I have a pipeline where I first fetch some data from an api. This data contains among other things a column of ids. I've set up a datacopy and I'm saving the json result in a blob.
What I want to do next is to iterate over all the ids and do an api call for those ids.
But I cant for the life of me figure out how to iterate over the ids. I've looked in to using a lookup and for-each but seems that lookup is limited to 5000 results, I have just over 70k.
Any pointers for me?
As a workaround you could partition and store the API call results into smaller JSON files.

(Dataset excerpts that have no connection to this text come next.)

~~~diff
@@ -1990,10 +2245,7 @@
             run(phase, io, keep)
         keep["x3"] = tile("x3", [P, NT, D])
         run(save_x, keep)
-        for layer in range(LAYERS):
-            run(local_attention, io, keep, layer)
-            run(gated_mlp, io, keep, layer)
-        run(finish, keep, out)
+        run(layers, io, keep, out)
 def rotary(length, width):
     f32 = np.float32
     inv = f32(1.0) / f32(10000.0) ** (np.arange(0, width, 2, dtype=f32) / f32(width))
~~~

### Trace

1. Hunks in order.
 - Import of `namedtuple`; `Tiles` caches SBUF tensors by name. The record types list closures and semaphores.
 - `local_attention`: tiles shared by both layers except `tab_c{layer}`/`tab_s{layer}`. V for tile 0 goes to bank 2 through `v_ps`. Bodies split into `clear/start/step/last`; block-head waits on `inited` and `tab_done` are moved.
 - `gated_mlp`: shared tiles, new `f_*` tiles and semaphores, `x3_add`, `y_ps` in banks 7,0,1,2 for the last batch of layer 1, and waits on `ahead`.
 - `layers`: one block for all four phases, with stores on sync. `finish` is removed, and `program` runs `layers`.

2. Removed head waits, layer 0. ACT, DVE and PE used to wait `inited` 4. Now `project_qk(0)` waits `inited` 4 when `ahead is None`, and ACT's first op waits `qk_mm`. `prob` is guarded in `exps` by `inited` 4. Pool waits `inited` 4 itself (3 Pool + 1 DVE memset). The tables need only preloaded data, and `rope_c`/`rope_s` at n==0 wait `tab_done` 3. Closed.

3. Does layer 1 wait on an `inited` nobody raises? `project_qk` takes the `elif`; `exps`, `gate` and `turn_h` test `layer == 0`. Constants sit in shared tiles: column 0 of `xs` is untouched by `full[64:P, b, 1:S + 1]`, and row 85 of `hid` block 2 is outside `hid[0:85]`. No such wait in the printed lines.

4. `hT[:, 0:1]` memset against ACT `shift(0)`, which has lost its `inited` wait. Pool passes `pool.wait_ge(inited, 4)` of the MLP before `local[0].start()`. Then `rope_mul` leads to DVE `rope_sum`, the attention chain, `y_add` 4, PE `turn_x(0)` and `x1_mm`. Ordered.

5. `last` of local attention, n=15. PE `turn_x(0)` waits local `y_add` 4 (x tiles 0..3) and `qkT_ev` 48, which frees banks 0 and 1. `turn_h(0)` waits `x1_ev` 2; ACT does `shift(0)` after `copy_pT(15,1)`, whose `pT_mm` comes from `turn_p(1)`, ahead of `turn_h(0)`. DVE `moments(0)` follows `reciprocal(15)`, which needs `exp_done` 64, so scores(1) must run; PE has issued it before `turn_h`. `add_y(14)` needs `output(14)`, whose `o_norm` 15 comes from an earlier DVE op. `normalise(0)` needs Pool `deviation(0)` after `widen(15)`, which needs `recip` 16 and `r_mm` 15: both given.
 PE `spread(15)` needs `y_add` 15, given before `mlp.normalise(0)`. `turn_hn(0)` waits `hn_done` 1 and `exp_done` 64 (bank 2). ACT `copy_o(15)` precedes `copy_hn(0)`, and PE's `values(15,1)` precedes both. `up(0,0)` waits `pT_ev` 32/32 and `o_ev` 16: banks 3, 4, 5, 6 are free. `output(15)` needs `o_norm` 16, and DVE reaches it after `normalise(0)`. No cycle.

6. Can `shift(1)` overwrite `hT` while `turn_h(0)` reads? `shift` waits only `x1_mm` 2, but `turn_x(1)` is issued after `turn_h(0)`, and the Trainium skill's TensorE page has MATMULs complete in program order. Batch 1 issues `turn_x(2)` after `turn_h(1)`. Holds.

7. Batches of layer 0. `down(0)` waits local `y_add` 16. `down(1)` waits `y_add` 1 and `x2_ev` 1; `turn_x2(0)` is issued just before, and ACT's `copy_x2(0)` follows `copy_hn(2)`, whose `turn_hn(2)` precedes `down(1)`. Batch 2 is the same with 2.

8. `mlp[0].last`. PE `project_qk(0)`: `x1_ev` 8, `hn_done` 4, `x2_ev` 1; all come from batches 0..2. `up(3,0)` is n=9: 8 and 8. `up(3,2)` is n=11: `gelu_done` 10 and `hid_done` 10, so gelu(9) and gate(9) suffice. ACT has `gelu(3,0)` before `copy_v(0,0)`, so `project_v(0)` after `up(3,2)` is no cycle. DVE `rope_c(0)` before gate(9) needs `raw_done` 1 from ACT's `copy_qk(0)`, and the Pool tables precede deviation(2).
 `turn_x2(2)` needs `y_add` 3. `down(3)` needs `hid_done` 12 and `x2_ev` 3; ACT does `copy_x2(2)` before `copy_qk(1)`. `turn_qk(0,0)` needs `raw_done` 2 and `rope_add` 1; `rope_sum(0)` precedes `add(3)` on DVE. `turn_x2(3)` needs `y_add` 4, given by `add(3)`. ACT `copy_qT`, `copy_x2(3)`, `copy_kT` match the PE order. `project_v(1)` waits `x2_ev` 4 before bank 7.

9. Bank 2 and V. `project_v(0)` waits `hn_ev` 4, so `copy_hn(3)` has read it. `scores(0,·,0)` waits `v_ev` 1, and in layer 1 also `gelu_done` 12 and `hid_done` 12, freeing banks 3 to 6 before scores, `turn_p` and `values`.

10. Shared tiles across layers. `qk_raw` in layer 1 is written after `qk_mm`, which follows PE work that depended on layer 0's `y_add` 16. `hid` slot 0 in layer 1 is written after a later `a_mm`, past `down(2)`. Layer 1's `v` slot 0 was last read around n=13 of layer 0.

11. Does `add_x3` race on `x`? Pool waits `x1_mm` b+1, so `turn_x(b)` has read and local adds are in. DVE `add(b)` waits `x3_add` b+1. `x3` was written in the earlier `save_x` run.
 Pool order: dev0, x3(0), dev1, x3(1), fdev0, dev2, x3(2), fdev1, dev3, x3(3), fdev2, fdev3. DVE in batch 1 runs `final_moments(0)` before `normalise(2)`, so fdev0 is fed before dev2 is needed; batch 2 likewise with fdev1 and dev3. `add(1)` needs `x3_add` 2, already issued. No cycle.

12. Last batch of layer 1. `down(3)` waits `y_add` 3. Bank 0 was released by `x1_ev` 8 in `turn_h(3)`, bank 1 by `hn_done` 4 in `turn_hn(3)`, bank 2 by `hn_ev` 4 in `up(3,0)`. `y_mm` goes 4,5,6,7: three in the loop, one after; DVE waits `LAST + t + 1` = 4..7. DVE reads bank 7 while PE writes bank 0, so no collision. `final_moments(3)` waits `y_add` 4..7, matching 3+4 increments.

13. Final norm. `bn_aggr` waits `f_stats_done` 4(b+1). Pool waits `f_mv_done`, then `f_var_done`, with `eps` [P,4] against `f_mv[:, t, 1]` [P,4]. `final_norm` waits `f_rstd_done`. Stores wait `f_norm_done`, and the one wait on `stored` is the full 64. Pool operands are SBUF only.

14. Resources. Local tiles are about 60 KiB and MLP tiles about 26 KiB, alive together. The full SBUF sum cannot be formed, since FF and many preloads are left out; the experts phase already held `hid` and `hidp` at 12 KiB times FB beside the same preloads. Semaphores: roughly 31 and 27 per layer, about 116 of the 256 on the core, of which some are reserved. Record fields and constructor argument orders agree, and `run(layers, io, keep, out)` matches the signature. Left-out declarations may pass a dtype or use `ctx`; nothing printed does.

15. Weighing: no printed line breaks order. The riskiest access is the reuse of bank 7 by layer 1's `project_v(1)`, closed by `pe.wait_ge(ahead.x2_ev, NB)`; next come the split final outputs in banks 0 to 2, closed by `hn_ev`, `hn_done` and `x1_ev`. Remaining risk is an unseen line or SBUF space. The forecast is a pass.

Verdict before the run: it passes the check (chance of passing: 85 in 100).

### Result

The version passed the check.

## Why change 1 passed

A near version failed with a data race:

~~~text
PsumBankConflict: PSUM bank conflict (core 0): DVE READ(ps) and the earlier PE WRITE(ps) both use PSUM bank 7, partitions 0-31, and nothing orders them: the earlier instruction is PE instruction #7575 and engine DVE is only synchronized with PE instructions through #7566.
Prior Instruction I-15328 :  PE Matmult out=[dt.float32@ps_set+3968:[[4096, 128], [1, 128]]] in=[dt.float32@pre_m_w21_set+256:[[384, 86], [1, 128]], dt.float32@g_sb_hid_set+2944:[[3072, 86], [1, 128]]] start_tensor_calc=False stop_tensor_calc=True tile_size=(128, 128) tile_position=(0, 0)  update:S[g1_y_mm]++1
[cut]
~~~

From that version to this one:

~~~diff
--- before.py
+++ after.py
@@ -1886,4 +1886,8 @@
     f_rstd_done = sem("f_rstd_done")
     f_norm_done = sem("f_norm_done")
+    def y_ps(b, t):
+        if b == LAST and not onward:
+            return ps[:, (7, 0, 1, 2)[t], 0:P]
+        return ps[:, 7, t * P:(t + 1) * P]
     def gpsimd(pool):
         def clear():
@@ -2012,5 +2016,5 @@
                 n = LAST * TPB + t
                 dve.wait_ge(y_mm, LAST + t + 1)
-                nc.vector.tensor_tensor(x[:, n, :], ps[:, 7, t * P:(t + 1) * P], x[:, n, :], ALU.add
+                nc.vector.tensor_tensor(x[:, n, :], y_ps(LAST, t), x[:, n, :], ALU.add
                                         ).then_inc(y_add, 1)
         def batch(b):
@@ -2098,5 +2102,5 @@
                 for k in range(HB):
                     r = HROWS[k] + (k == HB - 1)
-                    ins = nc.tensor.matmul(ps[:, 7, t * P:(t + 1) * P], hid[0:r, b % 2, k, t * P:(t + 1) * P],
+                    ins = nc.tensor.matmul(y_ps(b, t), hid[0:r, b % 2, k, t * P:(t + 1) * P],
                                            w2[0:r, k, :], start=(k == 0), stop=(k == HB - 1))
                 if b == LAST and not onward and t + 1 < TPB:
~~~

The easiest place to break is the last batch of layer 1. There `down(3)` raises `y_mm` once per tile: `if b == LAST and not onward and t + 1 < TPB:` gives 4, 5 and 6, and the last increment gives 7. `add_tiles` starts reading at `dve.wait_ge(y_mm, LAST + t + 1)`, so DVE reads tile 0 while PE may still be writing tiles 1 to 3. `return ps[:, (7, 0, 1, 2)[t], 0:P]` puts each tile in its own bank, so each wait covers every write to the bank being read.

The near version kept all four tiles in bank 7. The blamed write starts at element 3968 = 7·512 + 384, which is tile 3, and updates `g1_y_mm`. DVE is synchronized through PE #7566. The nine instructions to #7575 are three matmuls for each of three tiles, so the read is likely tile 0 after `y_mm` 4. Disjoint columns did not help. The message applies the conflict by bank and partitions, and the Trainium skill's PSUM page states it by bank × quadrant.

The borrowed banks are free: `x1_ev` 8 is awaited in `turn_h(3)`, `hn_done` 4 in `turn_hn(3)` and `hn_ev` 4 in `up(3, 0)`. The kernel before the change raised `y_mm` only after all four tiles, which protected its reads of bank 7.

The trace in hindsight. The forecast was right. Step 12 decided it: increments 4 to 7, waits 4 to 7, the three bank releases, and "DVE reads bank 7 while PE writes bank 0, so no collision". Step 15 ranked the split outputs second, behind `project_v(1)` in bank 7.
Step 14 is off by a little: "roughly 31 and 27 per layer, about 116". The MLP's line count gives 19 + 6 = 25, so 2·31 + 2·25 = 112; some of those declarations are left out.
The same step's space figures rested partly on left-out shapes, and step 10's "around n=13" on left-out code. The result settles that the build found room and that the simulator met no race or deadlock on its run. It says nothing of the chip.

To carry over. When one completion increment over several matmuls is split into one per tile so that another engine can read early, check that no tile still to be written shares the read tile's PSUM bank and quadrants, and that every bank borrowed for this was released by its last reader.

Then use multiple pipeline according to the number of files you got, and iterate over to achieve this.
As the ForEach activity can do maximum batchCount of 50 for parallel processing, and a maximum of 100,000 items. Follow workaround for just the Lookup part.
Design a two-level pipeline where the outer pipeline iterates over an inner pipeline, which retrieves data that doesn't exceed the maximum rows or size.
Example:
Here I would get details from API and store as a number of JSON
blobs to help feed small chunks of data to next LookupActivity.
Use GetMetadata Activity to get the know the number of partitioned files to iterate on and their name to pass to parameterized source dataset of LookupActivity going forward.
Use execute pipeline to call another pipeline, which would have the LookupActivity and WebActivity to call for the ids
Inside the child pipeline you have a LookupActivity which has parameterized source files to look at. When the ForEach activity iterates, for each file the child pipeline is triggered with one file at source of LookupActivity. This solves the limitation issue.
You can store the lookup result in variable or use as is dynamic expression.